Он оставил ее кровоточить до тех пор, пока на коже не выступила холодная испарина, и только после этого к Хранителю вернулось прежнее спокойствие. Он забинтовал порез и передал женщинам, сидящим полумесяцем на полу, жестяную миску, до краев наполненную кровью, кивком давая понять, что нужно выплеснуть все это на улицу.
Выпрямившись и смиренно опустив голову, Хранитель затянул гимн:
Средь тьмы, что окружает, Благословенный Свет всегда меня спасает…
Голос его дрожал, но пел он громко. Нервно сглотнув, Хранитель продолжил более ровным, сильным баритоном:
Пусть ночь меня от дома прогоняет, Благословенный Свет всегда меня спасает…
Туземки затянули, фальшивя, но Хранитель понял, что они пытаются вплести свой заунывный вой в мелодию гимна.
Пусть всяк о прошлом забывает! – пропел мужчина, уже на пределе своего голоса, но даже он порой не в силах был забыть об этом самом прошлом и потому оборвал гимн на полуслове, а женщины все продолжали завывать, не в состоянии остановиться. Хранитель опустил закатанные рукава и тут с удивлением обнаружил, как внимательно смотрит на него Матинна, будто она уверовала в его магическую силу, пытаясь постичь ее, и одновременно в глазах девочки сквозило сомнение. Обескураженный, Хранитель заговорил, пытаясь придать ритмичность словам, чтобы как-то успокоиться:
– Сейчас пульмонарная система Короля Ромео должна прийти в равновесие, – начал он. – Потому что кровь… потому что самочувствие его должно…
Матинна уставилась на свои голые ступни, и Хранитель тоже уставился на них. Испытывая замешательство, вот-вот готовое прорвать плотину и заполнить все его существо чувством вины, Хранитель поднял голову, стараясь не смотреть никому в глаза. Он вышел на улицу, чтобы сделать спасительный глоток прохладного воздуха.
Хранитель испытывал гнев, и этот гнев сбивал его с толку. Ведь он выполнял теперь еще и обязанности хирурга, потому что настоящий хирург, бедолага, скончался месяц назад. Обещали прислать нового, но, возможно, придется ждать несколько месяцев. Да, Хранитель был зол и на хирурга, который позволил дизентерии доконать себя, и на губернатора за проволочку, но в то же время он гордился тем, что все делал как настоящий доктор. Он умел проводить кровопускание, вскрывать нарывы, мог поставить клизму, препарировать покойных и составлять квалифицированные заключения. Да, он, обычный плотник, умел делать все это, потому что научился полагаться на себя, был пытлив и являл собой триумфальный пример настоящего проповедника.
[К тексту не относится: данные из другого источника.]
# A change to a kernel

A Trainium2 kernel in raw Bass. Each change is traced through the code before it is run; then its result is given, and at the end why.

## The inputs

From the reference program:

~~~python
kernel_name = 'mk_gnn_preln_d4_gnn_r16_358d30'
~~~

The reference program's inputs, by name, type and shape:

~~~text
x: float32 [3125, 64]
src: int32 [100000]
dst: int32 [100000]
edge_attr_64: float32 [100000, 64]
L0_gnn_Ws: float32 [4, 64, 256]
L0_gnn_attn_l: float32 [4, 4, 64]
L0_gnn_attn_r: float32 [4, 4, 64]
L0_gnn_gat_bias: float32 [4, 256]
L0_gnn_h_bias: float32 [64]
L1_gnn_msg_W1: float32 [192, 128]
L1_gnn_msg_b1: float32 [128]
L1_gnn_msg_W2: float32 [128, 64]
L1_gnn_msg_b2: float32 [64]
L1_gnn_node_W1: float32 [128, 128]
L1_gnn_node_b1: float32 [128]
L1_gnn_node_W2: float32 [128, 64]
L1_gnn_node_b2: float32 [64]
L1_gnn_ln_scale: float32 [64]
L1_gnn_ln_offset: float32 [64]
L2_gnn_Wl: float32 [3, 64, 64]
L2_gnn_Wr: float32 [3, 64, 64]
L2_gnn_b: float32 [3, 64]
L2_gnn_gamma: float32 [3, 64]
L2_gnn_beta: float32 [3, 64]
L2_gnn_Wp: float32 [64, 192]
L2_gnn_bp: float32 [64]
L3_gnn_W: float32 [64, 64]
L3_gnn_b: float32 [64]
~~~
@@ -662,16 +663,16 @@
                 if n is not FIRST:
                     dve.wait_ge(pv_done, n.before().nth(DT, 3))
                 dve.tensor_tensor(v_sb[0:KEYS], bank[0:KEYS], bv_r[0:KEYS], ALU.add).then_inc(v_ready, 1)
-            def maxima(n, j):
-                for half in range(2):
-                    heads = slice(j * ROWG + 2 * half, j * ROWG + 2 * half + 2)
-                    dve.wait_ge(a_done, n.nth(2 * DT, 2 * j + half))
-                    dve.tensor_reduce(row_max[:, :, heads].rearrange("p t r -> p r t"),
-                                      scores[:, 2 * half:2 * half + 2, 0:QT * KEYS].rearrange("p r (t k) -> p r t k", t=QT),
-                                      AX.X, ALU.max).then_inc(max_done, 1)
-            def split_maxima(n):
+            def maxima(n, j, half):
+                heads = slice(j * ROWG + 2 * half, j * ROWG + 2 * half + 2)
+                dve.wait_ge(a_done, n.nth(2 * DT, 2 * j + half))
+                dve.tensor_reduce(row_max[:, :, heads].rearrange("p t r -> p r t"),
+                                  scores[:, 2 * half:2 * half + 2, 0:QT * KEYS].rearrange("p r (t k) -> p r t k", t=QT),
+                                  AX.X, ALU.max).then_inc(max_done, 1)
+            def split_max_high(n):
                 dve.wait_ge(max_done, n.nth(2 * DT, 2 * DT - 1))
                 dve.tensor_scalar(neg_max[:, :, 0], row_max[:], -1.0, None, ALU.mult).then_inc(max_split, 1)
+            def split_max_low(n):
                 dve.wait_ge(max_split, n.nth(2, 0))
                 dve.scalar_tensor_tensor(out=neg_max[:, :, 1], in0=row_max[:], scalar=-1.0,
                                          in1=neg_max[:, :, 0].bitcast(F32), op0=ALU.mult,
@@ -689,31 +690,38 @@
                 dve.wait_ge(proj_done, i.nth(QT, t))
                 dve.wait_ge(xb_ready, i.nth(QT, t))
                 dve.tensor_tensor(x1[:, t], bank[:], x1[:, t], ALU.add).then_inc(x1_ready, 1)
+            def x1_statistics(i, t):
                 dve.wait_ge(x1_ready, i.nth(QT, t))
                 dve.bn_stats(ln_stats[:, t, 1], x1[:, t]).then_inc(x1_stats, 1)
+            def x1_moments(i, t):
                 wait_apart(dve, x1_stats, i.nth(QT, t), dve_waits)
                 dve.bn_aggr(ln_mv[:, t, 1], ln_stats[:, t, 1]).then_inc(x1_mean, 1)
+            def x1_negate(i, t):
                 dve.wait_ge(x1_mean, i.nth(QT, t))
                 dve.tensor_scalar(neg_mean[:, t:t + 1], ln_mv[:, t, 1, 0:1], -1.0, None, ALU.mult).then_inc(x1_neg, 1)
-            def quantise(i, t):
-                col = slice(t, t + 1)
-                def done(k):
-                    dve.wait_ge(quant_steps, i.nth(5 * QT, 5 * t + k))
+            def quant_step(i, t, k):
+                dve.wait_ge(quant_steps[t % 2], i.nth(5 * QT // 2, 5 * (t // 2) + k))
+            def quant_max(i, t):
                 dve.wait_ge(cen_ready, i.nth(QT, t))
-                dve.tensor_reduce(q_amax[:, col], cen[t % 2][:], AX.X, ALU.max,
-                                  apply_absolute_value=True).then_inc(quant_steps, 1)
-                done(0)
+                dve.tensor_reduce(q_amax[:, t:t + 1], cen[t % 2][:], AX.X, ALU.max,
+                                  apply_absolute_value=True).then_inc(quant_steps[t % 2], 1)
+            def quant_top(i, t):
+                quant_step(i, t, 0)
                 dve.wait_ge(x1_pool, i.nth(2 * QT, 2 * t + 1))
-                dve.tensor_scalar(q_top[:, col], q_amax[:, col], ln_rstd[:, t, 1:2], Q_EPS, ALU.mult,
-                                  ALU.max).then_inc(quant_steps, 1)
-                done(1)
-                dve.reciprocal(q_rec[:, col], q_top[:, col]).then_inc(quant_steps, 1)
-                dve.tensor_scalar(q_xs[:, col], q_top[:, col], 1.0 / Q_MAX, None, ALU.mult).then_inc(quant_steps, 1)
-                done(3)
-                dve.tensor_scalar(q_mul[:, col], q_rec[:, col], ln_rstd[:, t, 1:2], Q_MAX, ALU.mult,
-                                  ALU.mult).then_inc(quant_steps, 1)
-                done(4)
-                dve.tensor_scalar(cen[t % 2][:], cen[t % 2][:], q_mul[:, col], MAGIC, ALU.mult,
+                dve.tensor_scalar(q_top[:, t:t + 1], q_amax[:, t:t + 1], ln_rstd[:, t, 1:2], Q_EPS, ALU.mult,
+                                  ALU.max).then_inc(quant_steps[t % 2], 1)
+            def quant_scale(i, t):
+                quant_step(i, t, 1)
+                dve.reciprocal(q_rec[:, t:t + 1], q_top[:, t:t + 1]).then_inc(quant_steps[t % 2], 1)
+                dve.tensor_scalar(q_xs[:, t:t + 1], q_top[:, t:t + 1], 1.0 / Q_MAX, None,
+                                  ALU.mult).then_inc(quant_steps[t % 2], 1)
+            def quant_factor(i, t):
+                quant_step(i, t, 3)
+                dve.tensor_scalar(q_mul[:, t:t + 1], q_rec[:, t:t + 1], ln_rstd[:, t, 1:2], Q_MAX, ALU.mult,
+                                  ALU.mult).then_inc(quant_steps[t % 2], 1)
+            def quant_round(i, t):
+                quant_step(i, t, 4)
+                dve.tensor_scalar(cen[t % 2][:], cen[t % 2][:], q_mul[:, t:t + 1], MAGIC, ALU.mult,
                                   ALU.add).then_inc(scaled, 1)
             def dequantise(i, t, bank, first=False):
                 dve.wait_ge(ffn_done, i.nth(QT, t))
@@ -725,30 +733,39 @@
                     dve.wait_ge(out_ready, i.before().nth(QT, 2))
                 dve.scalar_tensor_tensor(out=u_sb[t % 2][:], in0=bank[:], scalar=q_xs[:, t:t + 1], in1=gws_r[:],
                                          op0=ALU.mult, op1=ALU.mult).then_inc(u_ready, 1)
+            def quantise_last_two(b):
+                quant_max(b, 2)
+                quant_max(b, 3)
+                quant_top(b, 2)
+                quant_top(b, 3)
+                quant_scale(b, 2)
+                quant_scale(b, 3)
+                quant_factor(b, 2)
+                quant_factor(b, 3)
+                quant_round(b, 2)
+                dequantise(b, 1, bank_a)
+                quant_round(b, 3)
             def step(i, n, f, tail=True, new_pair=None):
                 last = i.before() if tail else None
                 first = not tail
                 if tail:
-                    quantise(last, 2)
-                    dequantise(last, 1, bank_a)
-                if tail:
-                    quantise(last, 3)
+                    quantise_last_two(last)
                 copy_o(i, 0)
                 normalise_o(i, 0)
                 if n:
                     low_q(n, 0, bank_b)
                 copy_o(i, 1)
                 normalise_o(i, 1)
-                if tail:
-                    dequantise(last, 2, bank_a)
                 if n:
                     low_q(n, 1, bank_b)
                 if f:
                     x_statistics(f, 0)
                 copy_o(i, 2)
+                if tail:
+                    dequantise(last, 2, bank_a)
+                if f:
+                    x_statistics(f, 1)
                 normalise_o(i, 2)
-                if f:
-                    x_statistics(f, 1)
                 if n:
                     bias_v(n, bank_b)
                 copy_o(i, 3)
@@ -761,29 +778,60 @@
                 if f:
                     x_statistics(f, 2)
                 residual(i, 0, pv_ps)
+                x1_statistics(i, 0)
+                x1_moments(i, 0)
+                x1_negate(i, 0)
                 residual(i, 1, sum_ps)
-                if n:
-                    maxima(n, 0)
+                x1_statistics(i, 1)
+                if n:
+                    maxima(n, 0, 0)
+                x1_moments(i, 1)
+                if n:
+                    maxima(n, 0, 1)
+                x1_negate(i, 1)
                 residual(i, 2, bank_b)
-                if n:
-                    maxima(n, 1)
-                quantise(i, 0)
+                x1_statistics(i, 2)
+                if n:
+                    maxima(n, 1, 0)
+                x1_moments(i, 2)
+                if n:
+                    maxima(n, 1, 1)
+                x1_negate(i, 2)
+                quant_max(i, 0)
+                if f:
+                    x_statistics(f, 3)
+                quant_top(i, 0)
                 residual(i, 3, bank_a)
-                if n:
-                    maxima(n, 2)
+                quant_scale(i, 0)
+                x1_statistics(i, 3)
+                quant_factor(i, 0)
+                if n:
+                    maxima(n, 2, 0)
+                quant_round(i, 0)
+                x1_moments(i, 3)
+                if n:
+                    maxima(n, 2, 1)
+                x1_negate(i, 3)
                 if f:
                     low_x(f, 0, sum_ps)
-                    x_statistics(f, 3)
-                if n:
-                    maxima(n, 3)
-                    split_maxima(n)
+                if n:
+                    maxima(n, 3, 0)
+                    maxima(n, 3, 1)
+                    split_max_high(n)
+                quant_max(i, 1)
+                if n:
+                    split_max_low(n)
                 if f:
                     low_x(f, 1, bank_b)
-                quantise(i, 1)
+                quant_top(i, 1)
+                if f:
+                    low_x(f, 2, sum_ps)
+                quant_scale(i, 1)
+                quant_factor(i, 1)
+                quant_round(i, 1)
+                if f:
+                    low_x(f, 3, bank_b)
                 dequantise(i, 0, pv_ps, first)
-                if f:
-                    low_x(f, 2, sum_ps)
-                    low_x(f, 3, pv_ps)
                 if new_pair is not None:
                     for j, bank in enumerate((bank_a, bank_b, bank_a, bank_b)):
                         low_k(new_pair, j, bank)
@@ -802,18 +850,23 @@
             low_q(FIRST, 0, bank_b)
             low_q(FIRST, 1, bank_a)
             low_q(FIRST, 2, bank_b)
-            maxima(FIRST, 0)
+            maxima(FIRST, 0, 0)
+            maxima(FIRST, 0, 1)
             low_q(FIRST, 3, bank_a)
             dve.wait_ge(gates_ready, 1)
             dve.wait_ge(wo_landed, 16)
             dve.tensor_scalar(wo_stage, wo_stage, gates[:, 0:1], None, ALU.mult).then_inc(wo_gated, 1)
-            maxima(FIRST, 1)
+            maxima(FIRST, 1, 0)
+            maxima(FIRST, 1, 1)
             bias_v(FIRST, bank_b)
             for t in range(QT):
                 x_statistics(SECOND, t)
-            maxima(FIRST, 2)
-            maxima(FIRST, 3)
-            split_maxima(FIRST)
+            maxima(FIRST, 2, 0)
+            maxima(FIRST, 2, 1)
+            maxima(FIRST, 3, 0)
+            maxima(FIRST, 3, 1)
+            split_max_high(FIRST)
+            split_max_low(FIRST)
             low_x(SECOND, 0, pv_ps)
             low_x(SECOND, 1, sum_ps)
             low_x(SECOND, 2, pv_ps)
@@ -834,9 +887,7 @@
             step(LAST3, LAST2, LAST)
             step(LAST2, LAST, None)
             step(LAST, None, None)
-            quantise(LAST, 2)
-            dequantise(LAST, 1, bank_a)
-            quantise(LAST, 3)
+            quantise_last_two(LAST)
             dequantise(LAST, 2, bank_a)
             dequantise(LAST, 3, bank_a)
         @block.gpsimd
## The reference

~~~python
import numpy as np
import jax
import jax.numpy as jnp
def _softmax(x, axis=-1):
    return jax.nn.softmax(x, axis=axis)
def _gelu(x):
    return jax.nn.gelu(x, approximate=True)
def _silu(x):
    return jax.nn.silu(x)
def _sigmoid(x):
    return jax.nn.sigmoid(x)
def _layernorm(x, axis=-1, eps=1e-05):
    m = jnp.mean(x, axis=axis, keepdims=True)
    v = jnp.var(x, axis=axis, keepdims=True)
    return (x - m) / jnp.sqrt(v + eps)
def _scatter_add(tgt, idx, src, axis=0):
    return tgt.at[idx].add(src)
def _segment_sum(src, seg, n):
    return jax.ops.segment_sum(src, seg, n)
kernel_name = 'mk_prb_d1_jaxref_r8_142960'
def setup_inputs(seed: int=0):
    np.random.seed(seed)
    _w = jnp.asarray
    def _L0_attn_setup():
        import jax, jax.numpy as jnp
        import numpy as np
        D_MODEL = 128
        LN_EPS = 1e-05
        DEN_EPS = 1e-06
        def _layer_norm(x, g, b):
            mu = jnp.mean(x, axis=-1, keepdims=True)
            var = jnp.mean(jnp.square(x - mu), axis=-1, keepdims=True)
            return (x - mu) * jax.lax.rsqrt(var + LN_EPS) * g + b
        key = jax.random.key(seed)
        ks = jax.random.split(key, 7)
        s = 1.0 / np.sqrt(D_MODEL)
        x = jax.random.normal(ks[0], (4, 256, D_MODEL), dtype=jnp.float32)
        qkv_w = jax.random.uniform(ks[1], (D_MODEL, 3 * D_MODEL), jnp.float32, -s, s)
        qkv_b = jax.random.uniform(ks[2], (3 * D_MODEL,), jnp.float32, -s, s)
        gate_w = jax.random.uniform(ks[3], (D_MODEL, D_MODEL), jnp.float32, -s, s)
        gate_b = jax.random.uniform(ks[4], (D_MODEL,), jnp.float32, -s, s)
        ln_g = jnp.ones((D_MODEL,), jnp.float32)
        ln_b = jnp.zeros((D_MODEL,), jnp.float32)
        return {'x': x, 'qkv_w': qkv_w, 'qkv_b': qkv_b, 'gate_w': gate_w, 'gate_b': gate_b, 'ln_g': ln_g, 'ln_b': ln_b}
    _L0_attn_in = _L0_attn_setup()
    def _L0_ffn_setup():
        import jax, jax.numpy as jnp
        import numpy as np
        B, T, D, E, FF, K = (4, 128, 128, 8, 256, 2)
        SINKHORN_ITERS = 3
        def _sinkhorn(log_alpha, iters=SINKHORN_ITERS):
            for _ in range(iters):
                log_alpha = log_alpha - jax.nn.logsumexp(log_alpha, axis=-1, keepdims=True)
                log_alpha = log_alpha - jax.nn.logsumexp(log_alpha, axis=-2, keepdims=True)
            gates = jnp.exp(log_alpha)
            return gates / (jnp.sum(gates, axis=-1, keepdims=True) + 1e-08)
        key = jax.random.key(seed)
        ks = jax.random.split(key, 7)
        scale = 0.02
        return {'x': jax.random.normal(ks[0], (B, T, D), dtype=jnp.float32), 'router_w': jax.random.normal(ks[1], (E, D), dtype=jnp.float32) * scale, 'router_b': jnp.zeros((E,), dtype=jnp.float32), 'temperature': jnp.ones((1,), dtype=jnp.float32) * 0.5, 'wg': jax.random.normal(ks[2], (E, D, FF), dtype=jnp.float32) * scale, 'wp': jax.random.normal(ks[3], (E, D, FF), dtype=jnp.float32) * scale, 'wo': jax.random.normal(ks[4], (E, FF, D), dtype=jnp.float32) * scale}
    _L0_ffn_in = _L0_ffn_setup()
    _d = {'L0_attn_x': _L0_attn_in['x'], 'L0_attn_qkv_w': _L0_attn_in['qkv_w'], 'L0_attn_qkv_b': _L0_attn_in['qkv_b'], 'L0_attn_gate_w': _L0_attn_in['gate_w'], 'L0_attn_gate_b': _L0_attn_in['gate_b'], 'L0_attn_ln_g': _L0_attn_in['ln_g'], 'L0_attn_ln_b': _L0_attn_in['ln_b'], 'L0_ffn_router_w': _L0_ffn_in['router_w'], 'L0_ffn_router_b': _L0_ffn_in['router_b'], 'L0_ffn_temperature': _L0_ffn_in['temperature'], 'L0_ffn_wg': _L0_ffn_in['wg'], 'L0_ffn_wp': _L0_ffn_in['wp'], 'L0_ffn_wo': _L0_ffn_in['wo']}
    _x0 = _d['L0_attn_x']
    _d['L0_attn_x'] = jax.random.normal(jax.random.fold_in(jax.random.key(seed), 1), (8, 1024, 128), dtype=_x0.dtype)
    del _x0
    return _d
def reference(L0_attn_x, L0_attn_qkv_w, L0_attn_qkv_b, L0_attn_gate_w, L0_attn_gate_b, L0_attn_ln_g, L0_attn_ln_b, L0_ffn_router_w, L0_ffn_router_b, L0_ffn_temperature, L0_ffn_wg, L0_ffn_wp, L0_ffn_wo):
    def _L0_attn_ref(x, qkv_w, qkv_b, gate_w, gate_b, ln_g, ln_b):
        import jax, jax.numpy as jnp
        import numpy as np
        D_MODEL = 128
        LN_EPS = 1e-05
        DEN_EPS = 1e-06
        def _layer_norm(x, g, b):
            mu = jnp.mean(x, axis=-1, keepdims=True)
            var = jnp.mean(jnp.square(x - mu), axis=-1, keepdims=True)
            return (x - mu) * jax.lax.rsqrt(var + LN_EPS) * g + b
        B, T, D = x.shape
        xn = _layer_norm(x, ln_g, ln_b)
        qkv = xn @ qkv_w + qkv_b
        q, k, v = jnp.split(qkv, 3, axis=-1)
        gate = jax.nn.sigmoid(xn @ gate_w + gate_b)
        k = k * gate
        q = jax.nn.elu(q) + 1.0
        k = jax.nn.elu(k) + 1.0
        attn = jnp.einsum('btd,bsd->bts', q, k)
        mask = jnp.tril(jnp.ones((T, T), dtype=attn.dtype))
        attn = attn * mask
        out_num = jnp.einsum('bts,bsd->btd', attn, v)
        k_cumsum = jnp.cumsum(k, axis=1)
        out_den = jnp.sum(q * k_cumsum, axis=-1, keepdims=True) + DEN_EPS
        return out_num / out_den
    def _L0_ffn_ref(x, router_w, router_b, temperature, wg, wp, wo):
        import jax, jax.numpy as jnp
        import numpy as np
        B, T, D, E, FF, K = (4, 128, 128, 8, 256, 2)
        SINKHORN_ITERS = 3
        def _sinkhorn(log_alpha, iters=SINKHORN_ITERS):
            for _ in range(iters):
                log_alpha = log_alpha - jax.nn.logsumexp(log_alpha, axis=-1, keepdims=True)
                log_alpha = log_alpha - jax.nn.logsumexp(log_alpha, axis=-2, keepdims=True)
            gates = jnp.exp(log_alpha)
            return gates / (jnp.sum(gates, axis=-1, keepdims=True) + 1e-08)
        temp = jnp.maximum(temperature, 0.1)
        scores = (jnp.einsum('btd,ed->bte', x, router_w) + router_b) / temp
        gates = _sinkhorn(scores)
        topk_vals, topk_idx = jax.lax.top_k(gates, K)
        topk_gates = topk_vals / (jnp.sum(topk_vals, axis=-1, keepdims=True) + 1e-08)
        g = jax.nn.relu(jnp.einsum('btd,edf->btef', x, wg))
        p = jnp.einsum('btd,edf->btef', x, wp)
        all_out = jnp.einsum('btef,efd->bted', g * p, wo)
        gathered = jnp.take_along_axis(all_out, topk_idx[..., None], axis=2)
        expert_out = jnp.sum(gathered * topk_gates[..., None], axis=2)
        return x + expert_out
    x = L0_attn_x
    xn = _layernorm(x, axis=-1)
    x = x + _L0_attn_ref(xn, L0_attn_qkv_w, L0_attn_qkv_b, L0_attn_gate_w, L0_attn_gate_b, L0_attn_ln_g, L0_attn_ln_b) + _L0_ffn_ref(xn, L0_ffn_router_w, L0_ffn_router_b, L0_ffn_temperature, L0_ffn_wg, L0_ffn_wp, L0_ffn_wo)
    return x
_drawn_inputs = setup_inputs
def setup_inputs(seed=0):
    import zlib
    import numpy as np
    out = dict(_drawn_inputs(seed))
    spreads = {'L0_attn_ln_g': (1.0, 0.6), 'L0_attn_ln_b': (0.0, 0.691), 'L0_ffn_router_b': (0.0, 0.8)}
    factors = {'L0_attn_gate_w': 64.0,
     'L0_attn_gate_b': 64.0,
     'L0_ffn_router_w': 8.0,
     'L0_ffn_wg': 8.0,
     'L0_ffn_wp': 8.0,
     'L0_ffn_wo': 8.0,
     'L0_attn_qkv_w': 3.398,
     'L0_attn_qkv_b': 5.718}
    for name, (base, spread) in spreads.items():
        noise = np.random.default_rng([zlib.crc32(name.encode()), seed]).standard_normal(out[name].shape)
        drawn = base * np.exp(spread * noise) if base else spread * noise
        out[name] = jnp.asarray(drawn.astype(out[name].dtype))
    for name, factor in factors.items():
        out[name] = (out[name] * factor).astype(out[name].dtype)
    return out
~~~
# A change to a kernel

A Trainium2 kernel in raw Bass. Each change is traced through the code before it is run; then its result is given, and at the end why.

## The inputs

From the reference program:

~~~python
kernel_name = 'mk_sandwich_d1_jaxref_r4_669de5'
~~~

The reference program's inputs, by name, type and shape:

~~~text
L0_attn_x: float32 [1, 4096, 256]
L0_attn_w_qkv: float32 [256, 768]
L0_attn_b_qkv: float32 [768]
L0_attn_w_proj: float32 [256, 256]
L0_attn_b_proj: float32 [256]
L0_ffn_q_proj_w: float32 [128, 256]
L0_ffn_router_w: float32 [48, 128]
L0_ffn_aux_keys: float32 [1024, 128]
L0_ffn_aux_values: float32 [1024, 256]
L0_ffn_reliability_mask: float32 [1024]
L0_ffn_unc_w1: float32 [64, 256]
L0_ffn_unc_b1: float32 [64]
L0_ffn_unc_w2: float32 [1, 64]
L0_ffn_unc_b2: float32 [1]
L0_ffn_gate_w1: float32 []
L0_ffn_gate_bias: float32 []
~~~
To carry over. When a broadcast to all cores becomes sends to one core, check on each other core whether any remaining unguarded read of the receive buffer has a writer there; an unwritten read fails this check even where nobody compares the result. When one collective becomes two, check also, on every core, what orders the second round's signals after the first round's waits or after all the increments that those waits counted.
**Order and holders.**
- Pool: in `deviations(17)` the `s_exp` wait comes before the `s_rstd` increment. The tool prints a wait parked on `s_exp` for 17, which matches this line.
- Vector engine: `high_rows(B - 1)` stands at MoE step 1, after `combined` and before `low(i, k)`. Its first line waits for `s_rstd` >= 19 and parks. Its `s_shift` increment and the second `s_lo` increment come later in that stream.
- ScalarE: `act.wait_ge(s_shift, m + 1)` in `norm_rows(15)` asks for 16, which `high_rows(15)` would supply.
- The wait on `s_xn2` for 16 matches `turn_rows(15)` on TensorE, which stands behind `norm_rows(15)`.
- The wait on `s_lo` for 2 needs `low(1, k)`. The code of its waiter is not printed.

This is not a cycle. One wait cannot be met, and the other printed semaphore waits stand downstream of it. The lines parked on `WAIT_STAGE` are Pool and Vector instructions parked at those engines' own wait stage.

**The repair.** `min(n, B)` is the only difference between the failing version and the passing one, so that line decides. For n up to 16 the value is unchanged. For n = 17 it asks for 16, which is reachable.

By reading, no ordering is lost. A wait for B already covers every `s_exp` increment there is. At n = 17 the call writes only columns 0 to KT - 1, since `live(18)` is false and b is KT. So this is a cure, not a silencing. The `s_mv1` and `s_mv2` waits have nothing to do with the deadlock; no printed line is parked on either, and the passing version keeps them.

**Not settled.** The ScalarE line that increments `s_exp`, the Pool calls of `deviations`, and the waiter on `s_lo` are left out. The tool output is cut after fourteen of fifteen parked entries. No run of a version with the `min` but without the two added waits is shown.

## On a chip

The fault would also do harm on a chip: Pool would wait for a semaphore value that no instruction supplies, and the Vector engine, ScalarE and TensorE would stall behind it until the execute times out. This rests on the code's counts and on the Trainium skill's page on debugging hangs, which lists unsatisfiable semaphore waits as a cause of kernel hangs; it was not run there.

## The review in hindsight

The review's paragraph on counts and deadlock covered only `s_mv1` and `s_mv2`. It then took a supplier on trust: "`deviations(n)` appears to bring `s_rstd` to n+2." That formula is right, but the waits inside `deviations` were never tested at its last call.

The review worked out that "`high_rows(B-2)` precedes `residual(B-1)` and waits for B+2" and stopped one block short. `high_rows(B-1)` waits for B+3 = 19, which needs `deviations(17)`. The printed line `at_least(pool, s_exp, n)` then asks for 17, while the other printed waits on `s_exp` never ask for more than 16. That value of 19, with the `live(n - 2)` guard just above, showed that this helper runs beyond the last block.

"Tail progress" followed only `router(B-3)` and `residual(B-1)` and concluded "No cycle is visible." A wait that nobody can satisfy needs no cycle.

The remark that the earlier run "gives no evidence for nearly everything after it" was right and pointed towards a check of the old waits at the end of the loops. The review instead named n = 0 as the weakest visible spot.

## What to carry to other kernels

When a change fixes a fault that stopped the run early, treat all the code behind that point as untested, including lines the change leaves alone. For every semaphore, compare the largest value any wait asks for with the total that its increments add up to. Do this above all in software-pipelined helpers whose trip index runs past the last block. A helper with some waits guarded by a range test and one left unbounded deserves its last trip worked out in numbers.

После полудня Хранитель занялся немаловажным делом: нужно было продумать устроение нового, более обширного кладбища, чтобы успевать за смертью, косившей обитателей поселения. Ближе к вечеру он отправился с туземцами на старое захоронение, чтобы они подсказали ему, кто где лежит, назвали поименно. Но туземцы боялись произносить имена умерших, и, разозленный подобной неблагодарностью за свои труды, Хранитель прогнал их прочь.